Genetics and Data Science

A critical analysis of existing genetic databases is needed to understand which data are lacking. Specifically, the aim is to investigate big transregional databases through the lens of urban environmental factors such as urban density, looking for their impact on well-being and mental health.

We will analyze some large genetic databases (UK-Biobank, iPsych, Generation Scotland, Estonian Biobank, Finngen, MoBa, Decode, 23andme, Psychiatric Genomics Consortium; see Table 2), with which the applicants collaborate extensively. For some of these databases, raw data access is already in place. In contrast, for most of these, raw data analyses will be performed by local analysts, after which summary statistics will be shared for further investigation.

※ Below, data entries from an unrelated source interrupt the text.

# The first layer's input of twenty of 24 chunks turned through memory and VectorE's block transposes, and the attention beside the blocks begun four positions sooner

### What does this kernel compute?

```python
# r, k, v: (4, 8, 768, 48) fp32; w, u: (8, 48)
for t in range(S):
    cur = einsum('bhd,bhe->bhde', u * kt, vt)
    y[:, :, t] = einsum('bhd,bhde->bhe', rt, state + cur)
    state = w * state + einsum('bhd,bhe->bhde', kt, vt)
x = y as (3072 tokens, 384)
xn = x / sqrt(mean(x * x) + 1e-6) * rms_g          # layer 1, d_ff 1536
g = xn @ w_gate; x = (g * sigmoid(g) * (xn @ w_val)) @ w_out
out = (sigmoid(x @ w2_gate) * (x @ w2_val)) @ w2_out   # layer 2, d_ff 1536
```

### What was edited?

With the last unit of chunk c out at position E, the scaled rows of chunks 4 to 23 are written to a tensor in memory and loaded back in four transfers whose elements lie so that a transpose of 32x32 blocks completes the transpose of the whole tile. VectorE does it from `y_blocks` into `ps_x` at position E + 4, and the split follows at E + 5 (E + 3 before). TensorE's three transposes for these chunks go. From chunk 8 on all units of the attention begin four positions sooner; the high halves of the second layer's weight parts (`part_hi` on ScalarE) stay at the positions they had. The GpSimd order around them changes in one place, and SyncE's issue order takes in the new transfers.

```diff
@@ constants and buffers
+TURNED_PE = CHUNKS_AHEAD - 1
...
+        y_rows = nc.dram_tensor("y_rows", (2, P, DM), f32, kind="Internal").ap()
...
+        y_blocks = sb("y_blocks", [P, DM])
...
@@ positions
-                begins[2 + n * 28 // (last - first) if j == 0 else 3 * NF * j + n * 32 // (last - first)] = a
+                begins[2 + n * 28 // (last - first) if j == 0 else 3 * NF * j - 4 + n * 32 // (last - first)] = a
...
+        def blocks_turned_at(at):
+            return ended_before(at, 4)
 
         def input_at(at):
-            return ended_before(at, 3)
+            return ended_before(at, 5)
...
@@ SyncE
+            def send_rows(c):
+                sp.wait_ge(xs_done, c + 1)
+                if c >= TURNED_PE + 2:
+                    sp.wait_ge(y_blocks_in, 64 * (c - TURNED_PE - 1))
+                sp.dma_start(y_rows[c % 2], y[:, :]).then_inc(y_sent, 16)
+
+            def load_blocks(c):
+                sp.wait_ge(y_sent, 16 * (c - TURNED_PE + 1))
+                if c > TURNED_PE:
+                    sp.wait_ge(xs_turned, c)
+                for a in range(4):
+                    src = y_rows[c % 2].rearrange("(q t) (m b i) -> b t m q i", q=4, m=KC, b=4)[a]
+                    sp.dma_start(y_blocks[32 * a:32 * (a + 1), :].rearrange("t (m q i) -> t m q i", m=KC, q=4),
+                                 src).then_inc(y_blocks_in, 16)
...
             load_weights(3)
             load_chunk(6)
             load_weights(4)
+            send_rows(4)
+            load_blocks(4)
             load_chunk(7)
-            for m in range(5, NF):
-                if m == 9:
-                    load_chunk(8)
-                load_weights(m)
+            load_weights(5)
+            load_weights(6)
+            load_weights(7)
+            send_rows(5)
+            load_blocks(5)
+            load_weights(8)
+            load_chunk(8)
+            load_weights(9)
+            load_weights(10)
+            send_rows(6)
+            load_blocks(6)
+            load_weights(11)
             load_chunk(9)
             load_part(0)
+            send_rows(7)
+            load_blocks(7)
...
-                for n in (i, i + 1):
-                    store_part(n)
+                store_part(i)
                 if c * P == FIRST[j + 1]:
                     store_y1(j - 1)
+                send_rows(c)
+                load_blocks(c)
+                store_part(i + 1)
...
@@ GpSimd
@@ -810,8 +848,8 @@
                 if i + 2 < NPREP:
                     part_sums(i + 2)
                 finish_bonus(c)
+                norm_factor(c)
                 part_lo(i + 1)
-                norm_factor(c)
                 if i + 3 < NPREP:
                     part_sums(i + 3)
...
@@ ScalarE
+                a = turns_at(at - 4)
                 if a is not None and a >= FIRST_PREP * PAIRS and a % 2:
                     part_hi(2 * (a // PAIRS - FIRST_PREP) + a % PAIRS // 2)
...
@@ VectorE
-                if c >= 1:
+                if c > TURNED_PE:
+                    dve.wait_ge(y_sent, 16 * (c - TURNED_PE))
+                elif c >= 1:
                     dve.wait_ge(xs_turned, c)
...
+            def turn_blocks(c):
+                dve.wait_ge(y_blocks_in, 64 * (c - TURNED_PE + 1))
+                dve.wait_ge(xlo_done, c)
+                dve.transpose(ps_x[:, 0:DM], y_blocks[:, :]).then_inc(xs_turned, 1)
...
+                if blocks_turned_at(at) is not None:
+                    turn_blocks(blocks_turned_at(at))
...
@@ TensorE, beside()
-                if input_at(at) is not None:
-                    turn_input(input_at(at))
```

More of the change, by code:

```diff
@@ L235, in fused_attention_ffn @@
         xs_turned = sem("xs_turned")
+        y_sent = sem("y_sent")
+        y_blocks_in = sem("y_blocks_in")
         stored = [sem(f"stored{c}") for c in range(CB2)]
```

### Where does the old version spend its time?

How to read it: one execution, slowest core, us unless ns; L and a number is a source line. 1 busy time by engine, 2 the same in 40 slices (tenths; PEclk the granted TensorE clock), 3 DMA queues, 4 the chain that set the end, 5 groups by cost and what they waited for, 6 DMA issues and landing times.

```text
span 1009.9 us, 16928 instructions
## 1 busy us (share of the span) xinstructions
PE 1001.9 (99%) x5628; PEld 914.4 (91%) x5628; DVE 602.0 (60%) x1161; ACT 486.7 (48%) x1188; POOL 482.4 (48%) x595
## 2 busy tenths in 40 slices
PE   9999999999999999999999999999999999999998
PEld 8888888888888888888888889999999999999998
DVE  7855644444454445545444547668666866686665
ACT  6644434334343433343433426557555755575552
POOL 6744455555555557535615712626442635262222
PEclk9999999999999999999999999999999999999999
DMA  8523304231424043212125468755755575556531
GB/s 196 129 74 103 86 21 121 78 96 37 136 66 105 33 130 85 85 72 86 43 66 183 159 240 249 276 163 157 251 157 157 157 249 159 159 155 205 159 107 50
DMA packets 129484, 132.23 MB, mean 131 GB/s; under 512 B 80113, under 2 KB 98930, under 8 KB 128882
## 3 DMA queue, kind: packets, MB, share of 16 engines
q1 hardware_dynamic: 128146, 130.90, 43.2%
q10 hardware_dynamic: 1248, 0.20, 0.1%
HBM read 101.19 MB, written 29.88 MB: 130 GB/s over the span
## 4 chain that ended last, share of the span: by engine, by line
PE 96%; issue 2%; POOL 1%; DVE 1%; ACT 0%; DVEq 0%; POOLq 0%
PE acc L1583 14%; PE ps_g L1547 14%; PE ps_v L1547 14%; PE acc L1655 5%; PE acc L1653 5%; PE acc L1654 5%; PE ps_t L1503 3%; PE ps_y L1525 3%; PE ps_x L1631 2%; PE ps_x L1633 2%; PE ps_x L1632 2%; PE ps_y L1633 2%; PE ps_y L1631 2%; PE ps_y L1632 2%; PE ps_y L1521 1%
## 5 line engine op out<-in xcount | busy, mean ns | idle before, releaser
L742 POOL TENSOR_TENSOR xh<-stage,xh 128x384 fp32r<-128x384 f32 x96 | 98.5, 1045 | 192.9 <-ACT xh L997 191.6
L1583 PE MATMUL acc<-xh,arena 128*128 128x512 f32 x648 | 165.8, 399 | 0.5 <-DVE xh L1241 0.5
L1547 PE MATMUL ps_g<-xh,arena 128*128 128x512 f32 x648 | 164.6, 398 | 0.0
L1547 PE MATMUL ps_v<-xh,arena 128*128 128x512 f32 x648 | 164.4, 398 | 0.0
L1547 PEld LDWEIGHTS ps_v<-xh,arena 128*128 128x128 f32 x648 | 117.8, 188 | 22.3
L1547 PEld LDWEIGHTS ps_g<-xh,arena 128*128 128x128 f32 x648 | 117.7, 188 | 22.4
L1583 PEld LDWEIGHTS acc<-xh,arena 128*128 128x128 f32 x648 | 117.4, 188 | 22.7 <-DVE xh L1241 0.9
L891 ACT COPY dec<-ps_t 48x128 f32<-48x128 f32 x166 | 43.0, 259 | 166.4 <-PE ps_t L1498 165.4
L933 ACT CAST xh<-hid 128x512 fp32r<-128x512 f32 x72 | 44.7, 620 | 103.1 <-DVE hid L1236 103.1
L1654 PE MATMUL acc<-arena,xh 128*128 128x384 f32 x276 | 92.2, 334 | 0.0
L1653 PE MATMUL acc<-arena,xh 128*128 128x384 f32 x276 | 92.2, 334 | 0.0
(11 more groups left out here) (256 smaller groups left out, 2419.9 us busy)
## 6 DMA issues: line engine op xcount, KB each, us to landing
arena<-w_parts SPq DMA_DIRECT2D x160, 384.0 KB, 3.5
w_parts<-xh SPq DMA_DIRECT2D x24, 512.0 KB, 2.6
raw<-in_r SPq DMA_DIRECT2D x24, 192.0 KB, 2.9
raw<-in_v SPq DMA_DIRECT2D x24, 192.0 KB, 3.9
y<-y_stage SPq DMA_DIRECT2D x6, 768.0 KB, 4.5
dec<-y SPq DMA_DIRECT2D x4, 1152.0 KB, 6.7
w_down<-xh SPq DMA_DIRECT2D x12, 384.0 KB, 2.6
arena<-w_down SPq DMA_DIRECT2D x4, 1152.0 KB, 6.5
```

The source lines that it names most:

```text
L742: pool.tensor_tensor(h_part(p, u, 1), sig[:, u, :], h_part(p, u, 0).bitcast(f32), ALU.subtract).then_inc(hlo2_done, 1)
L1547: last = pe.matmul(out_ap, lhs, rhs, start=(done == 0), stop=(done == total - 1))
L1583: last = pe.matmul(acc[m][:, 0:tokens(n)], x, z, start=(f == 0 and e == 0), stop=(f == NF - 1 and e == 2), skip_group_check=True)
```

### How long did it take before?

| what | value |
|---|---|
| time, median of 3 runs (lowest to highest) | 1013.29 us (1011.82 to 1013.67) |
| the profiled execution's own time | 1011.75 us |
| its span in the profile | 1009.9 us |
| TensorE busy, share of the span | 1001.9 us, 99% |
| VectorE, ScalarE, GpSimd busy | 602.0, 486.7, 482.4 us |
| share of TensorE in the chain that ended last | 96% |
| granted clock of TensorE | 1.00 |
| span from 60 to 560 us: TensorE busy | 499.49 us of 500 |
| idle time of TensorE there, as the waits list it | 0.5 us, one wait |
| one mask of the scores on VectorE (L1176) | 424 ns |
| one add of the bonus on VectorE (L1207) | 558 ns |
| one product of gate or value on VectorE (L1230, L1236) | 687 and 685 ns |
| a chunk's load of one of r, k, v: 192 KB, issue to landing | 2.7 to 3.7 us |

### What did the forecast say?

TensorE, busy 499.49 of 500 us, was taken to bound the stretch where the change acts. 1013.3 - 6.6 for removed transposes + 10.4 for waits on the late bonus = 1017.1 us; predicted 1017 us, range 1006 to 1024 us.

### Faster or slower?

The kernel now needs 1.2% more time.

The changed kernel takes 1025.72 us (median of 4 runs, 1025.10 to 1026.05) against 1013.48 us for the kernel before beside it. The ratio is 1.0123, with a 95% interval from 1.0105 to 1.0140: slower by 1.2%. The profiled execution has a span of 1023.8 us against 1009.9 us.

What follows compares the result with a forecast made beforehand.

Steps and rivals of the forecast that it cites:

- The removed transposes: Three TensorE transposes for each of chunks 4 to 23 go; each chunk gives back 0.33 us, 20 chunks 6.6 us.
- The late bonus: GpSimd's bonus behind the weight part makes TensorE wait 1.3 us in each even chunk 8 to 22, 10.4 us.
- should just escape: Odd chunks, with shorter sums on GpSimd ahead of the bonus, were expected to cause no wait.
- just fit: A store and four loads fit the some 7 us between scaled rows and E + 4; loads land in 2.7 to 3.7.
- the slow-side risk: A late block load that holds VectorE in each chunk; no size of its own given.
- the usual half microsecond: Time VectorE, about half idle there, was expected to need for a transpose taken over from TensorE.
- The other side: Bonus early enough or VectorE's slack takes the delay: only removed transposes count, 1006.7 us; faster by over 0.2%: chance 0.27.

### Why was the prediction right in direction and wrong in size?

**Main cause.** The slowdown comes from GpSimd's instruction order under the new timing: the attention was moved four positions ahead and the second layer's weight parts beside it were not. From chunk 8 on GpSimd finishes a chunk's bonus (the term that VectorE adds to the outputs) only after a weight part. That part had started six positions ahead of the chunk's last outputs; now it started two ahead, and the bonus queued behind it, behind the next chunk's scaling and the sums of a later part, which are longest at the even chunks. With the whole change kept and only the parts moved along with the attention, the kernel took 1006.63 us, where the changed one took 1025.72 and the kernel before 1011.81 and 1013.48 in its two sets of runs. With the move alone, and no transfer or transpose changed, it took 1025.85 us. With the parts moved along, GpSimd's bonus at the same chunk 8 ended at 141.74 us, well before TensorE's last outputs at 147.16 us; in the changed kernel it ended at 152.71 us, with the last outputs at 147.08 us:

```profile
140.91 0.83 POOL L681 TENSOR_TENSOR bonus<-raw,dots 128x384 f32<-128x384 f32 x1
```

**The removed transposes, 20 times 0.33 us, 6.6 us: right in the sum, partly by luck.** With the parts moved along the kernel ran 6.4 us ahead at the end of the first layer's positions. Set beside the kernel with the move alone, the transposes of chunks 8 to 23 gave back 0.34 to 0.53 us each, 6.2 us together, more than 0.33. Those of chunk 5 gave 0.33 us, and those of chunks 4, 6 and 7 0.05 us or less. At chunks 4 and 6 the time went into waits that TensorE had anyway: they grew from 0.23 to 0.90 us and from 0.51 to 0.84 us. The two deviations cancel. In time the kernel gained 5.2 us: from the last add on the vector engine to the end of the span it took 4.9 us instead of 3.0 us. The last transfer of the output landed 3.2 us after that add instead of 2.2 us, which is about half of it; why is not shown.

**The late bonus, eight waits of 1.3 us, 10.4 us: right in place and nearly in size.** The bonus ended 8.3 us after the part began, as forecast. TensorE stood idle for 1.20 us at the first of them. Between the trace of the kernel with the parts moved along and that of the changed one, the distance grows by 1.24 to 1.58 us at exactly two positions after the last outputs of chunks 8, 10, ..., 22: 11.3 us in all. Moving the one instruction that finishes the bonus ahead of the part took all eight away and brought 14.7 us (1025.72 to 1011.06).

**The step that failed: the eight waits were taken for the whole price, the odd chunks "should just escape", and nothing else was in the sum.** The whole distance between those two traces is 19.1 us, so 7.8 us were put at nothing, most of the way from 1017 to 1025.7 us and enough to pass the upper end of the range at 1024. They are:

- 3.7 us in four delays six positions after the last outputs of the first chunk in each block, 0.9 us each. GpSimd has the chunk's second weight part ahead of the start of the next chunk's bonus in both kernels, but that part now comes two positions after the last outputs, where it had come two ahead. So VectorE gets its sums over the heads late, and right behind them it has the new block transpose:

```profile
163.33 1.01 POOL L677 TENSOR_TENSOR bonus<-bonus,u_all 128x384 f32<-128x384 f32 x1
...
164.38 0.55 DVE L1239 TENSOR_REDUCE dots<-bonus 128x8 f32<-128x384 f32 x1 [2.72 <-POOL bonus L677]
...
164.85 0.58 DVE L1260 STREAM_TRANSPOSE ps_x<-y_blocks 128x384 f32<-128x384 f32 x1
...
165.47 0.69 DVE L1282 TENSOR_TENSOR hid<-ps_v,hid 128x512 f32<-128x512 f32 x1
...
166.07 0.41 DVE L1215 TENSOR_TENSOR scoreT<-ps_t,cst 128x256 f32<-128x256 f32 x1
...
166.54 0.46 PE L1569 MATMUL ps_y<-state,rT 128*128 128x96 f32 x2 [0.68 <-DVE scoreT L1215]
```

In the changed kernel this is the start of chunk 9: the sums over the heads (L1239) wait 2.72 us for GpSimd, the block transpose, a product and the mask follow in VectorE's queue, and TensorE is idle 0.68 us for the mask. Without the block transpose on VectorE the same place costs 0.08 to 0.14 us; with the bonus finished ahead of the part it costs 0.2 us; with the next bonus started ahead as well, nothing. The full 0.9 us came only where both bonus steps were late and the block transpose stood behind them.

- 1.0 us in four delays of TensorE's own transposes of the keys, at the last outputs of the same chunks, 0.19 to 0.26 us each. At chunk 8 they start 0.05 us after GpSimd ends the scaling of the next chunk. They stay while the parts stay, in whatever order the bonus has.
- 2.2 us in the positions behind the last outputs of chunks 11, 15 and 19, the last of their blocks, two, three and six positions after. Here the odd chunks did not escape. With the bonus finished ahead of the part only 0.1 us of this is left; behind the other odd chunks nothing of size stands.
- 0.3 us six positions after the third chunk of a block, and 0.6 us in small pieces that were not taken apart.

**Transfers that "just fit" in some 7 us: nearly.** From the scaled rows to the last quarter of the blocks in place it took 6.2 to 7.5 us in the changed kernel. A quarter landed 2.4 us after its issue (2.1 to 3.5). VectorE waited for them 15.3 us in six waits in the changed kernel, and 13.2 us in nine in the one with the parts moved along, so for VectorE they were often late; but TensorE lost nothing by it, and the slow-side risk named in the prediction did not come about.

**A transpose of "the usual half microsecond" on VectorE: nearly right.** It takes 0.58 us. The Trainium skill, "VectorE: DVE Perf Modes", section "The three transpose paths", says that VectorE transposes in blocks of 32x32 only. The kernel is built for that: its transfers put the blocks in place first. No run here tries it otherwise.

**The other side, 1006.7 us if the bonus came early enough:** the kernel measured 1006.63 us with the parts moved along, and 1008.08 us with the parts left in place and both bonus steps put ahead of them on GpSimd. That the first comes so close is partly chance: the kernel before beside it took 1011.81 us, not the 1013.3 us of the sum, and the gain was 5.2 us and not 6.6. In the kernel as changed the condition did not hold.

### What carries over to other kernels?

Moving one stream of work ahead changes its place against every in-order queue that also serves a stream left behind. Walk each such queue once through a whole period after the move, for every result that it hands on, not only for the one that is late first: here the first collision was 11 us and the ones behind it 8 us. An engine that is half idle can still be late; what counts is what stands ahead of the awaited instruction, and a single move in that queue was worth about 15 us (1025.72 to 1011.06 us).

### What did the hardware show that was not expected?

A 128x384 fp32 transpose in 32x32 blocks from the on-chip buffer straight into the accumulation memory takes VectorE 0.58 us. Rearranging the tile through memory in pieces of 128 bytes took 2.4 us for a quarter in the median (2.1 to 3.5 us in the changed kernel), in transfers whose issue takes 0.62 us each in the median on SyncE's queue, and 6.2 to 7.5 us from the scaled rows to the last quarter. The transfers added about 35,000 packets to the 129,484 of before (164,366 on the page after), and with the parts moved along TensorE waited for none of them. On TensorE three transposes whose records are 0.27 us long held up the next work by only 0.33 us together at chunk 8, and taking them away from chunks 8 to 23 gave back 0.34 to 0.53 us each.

Generally, we will also investigate these databases for interactive and additive effects of biological risk for various mental health phenotypes (e.g., polygenic risk scores) with environmental factors (population and built density, green spaces, air and noise pollution, extreme weather events). These environmental data will be inferred from variables such as “home locations,” “residential air pollution,” and “residential noise pollution” (examples from the UK-Biobank) in combination with publicly available environmental data. The causality (direction) of these effects (e.g., Is environment influencing mental health? Is genetic predisposition influencing the choice of residence?) will be tested via Mendelian Randomization Analyses.